Start of Block

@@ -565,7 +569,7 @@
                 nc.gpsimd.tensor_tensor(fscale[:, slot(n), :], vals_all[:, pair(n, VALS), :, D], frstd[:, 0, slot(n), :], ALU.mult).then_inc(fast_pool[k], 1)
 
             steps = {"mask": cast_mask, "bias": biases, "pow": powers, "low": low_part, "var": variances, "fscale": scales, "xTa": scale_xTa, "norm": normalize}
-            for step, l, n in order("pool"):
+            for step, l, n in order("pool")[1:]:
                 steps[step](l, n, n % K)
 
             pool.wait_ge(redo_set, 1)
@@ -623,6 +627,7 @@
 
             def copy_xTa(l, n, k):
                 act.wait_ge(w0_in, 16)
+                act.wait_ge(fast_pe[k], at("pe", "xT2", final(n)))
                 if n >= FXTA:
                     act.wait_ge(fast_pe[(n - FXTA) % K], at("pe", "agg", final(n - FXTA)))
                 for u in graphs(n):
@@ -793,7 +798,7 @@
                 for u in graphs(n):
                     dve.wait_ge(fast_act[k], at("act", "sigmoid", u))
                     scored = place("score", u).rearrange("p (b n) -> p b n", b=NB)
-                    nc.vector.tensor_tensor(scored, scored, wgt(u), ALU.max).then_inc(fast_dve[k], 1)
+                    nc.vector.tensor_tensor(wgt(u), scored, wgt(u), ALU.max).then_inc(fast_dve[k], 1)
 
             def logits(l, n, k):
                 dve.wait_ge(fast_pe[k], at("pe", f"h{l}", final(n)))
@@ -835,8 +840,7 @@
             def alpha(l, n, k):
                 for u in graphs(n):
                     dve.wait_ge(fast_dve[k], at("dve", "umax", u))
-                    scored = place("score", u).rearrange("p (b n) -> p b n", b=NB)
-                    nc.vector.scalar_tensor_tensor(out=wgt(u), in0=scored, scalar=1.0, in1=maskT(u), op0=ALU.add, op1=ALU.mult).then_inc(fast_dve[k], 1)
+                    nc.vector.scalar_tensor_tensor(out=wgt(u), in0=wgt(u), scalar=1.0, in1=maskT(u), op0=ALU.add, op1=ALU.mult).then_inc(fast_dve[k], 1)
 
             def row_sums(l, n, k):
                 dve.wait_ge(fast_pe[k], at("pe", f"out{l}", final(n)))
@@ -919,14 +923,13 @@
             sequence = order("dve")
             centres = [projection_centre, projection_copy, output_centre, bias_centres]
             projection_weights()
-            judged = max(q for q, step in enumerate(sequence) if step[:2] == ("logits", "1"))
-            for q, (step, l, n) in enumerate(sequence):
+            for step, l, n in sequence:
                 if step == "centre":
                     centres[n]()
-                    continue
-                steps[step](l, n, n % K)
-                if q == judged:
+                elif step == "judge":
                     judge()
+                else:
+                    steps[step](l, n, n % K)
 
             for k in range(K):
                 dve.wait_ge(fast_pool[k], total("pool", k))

End of Block
Start of Block

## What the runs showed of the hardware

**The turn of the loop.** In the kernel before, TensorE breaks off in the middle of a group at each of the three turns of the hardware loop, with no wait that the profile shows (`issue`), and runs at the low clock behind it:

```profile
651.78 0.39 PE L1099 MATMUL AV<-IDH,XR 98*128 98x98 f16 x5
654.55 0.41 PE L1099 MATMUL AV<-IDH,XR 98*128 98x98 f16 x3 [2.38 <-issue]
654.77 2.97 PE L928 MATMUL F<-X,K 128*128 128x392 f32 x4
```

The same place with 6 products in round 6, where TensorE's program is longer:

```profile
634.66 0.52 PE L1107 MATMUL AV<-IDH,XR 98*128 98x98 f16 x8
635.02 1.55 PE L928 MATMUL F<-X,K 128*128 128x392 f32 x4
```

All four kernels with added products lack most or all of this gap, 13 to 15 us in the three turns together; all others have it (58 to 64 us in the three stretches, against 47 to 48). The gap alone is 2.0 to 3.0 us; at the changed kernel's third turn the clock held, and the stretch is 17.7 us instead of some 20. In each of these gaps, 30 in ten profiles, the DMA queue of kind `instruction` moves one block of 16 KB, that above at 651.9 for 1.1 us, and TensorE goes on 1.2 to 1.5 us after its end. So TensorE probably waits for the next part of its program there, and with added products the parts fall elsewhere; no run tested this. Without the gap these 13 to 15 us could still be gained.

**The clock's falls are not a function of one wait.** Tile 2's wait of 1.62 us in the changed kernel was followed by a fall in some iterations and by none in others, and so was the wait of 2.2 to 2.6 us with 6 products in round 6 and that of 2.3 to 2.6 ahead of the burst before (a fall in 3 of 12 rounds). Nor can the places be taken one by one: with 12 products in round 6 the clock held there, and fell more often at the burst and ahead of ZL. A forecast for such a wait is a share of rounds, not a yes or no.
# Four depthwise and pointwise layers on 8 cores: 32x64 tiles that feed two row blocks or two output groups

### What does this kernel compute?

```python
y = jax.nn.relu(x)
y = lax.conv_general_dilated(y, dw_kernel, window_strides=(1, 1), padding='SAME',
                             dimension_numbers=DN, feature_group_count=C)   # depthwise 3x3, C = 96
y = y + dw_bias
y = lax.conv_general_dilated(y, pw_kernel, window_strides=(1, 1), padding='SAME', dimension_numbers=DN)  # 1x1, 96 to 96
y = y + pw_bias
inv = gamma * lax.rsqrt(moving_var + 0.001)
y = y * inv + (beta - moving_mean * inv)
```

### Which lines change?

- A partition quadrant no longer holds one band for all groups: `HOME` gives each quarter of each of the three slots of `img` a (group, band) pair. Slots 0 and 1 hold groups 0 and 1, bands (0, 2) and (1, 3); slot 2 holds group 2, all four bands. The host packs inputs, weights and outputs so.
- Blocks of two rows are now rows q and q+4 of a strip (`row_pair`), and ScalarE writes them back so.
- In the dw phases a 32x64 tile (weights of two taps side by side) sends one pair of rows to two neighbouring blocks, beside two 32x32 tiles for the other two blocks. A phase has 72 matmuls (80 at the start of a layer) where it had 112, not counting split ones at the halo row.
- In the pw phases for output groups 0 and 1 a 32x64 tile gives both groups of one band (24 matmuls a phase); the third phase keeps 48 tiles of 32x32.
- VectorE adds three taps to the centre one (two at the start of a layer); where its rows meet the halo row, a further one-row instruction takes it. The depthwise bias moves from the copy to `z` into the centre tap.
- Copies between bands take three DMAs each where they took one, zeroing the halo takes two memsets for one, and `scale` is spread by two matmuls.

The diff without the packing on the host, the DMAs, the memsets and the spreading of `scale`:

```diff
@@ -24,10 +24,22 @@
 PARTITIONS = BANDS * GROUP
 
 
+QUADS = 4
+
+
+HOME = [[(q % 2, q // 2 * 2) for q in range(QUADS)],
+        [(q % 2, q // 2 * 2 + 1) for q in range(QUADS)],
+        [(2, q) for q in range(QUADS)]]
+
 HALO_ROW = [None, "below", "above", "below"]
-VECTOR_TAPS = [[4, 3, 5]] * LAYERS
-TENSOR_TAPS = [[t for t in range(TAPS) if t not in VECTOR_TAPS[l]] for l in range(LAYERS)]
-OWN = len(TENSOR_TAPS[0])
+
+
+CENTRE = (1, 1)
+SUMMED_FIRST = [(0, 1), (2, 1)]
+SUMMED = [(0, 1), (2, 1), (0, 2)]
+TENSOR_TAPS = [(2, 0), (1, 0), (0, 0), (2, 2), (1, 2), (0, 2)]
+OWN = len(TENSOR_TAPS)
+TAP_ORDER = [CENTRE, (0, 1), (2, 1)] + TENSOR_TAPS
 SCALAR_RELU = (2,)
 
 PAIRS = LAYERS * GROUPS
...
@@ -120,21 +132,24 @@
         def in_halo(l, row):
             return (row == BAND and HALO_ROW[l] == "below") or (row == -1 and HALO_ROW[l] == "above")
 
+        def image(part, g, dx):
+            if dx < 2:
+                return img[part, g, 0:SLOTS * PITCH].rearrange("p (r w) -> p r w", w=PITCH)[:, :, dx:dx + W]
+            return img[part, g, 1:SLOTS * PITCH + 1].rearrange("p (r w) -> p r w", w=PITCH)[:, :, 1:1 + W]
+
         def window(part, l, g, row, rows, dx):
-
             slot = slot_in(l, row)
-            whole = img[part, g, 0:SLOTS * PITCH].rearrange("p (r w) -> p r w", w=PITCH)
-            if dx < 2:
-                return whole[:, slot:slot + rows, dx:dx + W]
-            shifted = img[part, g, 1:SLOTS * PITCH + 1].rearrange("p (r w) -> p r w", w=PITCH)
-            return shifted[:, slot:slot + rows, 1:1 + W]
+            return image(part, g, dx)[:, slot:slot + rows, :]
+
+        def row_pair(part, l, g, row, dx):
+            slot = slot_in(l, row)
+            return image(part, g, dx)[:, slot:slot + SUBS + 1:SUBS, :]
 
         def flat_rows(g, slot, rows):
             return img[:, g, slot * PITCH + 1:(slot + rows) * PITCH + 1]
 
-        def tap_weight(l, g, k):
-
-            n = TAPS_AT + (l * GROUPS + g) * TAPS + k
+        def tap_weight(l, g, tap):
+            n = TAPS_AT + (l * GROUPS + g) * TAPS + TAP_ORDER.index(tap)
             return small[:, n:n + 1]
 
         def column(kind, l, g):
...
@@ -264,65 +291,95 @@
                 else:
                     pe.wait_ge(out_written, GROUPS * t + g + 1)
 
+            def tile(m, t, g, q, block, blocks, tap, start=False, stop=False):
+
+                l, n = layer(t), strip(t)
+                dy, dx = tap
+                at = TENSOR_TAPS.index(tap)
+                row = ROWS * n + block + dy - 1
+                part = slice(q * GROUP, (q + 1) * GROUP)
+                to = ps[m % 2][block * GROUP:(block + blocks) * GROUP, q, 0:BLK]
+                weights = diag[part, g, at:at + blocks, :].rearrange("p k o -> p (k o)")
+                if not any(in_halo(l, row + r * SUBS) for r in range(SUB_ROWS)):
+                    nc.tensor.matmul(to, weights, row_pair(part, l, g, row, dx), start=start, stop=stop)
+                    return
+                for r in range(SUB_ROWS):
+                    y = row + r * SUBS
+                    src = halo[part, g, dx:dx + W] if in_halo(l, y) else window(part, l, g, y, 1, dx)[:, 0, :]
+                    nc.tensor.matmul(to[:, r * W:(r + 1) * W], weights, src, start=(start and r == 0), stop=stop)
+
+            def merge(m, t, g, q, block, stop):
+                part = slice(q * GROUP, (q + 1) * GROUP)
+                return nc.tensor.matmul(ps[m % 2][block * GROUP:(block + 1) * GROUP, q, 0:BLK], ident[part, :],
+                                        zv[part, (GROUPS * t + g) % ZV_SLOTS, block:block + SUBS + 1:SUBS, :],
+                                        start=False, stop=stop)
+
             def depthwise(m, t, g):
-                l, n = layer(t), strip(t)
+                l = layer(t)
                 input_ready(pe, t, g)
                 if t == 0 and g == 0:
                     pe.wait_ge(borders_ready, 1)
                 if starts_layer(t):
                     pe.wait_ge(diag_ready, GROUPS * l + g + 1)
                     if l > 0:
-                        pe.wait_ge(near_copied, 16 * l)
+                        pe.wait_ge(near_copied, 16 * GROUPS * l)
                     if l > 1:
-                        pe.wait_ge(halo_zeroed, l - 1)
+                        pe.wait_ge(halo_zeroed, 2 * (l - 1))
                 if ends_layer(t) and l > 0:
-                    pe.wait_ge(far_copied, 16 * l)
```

End of Block

## Problem to solve
Copy whichever lines in the listing above hold "judged".

## Worked solution
-            judged = max(q for q, step in enumerate(sequence) if step[:2] == ("logits", "1"))
-                if q == judged:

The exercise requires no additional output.